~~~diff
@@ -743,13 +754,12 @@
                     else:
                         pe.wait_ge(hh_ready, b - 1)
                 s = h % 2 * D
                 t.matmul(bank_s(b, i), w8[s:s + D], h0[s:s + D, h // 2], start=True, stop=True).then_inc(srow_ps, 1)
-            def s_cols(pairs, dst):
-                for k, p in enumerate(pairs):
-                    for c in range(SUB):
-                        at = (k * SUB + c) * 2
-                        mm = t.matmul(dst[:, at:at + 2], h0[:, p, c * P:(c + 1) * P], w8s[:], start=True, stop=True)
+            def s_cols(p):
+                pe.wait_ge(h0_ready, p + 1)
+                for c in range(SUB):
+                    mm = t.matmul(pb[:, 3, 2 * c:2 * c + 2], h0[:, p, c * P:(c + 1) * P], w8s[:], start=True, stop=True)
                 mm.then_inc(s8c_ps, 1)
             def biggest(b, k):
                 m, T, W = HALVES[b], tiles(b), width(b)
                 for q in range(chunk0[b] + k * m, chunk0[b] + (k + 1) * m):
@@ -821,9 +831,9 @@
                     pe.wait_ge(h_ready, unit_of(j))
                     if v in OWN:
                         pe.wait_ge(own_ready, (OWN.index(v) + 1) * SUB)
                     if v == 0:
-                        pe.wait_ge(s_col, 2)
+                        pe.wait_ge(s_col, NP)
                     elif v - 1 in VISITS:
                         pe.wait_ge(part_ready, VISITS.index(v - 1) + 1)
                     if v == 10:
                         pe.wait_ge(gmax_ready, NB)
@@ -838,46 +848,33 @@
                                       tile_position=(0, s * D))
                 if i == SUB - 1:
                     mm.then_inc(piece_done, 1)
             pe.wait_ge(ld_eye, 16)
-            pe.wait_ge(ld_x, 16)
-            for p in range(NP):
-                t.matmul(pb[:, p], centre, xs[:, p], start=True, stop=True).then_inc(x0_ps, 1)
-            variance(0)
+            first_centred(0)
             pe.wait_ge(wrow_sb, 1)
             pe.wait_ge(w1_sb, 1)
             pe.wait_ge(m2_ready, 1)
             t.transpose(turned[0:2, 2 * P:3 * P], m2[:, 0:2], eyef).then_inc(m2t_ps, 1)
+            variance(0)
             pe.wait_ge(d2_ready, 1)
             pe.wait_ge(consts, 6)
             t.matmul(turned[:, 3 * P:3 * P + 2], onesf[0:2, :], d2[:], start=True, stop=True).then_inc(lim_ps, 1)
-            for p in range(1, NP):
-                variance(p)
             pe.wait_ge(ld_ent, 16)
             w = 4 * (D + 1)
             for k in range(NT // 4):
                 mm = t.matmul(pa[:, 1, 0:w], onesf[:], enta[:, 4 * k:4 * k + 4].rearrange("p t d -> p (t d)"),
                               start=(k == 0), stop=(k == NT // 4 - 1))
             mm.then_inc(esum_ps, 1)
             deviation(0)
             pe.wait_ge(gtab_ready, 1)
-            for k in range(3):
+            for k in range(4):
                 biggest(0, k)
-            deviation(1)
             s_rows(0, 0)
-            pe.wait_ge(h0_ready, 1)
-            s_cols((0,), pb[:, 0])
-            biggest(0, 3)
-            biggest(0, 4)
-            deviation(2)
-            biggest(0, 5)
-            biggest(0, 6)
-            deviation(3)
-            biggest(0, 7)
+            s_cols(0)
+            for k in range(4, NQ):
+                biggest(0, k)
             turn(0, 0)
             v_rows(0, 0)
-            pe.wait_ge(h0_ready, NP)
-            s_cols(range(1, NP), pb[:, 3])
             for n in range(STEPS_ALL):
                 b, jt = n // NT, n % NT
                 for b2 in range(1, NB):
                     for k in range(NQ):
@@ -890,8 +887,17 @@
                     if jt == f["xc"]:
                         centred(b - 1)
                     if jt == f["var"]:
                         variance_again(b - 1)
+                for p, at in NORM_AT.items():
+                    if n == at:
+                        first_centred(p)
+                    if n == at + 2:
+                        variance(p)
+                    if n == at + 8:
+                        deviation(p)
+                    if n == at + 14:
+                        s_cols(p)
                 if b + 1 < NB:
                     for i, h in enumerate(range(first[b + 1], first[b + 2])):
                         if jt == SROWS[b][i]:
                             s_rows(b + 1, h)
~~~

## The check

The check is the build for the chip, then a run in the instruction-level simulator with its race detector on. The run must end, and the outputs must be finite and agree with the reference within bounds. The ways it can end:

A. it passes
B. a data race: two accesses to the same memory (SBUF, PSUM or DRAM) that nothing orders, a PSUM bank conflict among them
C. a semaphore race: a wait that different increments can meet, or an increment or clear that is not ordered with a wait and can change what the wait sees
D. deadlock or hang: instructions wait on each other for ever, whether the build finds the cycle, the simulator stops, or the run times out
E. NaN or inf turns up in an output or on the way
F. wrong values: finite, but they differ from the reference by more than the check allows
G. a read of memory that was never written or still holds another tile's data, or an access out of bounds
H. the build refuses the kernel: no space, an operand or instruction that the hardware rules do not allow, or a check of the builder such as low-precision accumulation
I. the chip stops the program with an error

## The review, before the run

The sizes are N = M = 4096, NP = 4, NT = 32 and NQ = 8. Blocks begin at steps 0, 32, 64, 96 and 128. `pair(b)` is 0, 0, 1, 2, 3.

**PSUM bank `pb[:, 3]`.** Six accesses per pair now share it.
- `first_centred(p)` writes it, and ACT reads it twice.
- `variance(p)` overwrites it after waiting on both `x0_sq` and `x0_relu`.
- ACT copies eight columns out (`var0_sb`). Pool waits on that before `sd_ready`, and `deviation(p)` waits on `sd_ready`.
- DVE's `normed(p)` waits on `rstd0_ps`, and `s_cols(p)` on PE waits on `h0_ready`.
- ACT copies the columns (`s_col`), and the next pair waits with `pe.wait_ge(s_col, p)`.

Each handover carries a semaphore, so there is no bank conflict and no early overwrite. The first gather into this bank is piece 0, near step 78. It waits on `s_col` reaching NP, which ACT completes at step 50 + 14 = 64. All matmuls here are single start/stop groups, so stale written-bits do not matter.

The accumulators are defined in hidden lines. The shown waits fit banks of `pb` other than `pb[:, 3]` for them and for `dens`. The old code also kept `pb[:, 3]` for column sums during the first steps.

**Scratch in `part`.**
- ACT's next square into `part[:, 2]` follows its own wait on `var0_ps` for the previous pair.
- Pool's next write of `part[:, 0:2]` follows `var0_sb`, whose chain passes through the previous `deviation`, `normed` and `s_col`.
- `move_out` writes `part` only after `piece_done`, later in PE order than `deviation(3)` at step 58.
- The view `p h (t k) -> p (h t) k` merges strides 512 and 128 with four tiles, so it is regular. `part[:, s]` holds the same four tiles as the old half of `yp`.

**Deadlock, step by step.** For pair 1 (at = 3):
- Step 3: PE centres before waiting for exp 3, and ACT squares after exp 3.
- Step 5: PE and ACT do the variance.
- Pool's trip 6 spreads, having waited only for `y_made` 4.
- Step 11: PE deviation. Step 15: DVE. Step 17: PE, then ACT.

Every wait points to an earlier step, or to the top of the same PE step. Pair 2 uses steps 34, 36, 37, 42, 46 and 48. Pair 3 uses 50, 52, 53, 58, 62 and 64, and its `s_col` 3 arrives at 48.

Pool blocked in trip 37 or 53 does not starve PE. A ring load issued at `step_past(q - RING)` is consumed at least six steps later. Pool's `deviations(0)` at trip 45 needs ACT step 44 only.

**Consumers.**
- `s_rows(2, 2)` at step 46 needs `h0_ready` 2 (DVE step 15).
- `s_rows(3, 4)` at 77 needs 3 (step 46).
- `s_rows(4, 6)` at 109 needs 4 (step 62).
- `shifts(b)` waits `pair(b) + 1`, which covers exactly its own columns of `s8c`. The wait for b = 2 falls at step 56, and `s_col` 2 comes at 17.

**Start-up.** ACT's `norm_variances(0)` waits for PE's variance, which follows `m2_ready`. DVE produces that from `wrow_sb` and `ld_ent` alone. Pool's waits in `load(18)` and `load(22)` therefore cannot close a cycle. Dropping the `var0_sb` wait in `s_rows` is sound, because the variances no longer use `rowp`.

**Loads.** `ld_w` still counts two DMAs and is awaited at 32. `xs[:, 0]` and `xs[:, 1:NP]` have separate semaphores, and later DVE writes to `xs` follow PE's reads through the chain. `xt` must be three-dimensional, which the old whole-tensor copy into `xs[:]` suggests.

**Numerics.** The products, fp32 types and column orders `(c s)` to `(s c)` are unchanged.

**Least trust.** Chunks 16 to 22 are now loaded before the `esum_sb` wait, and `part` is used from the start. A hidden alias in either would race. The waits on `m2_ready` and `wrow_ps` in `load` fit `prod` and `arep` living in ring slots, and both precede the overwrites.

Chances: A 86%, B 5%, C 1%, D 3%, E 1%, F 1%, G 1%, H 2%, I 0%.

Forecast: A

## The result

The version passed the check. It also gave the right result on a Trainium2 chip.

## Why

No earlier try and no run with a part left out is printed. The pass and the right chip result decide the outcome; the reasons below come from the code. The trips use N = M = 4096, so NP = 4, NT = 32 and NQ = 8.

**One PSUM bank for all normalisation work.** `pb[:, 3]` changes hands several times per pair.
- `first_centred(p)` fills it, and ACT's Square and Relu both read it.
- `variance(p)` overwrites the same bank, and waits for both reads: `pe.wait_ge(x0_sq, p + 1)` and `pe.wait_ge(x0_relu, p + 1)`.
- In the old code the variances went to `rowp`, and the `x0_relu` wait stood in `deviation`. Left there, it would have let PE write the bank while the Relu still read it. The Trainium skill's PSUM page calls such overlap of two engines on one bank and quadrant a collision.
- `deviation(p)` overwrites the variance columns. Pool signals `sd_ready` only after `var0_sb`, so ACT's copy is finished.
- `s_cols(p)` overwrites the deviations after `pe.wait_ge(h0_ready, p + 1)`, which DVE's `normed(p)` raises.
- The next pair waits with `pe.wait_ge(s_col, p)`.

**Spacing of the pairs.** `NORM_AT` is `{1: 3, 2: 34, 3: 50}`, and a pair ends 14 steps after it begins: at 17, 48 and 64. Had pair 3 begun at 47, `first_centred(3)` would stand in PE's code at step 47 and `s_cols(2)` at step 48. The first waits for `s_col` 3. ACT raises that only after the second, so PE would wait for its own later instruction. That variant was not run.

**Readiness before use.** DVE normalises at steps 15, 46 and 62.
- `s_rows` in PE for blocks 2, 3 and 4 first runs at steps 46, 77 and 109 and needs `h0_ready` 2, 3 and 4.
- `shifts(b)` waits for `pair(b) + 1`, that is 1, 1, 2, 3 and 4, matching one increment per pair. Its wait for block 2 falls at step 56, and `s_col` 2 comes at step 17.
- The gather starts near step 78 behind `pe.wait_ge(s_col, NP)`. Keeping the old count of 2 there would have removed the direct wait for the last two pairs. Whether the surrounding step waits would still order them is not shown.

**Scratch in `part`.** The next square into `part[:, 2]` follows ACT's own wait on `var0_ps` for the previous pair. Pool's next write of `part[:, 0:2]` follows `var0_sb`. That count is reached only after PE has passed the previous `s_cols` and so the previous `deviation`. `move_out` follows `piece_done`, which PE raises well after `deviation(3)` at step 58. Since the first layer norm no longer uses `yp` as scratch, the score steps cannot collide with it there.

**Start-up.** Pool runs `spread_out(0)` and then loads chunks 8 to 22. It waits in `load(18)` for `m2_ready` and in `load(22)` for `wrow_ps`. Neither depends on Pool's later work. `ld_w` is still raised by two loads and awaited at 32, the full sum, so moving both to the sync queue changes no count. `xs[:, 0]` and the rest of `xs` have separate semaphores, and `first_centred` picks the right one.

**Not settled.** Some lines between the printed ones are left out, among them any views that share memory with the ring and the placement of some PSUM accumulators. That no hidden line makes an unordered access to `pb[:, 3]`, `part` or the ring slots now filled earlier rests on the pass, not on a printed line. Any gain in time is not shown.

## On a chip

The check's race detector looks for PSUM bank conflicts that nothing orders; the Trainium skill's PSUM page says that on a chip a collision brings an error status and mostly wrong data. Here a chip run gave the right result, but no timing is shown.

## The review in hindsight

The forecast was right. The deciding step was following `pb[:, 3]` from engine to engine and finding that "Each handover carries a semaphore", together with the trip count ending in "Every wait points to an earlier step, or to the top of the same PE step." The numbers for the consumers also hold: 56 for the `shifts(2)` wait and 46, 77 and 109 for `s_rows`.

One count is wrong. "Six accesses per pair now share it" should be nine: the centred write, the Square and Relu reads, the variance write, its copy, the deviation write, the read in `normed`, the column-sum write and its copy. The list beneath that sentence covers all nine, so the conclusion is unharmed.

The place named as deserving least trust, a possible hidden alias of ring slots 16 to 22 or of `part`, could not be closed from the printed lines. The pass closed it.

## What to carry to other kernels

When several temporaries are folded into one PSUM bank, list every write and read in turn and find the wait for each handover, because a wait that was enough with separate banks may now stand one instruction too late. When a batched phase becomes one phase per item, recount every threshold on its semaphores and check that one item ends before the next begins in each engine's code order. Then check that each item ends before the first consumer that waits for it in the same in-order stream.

▶ [HOW TO COMPLETE THIS TASK] All that belongs in the answer is the lines from the start of the entries above through the line containing "for q in range(chunk0[b]", each given exactly.

▶ [REPLY]
~~~diff
@@ -743,13 +754,12 @@
                     else:
                         pe.wait_ge(hh_ready, b - 1)
                 s = h % 2 * D
                 t.matmul(bank_s(b, i), w8[s:s + D], h0[s:s + D, h // 2], start=True, stop=True).then_inc(srow_ps, 1)
-            def s_cols(pairs, dst):
-                for k, p in enumerate(pairs):
-                    for c in range(SUB):
-                        at = (k * SUB + c) * 2
-                        mm = t.matmul(dst[:, at:at + 2], h0[:, p, c * P:(c + 1) * P], w8s[:], start=True, stop=True)
+            def s_cols(p):
+                pe.wait_ge(h0_ready, p + 1)
+                for c in range(SUB):
+                    mm = t.matmul(pb[:, 3, 2 * c:2 * c + 2], h0[:, p, c * P:(c + 1) * P], w8s[:], start=True, stop=True)
                 mm.then_inc(s8c_ps, 1)
             def biggest(b, k):
                 m, T, W = HALVES[b], tiles(b), width(b)
                 for q in range(chunk0[b] + k * m, chunk0[b] + (k + 1) * m):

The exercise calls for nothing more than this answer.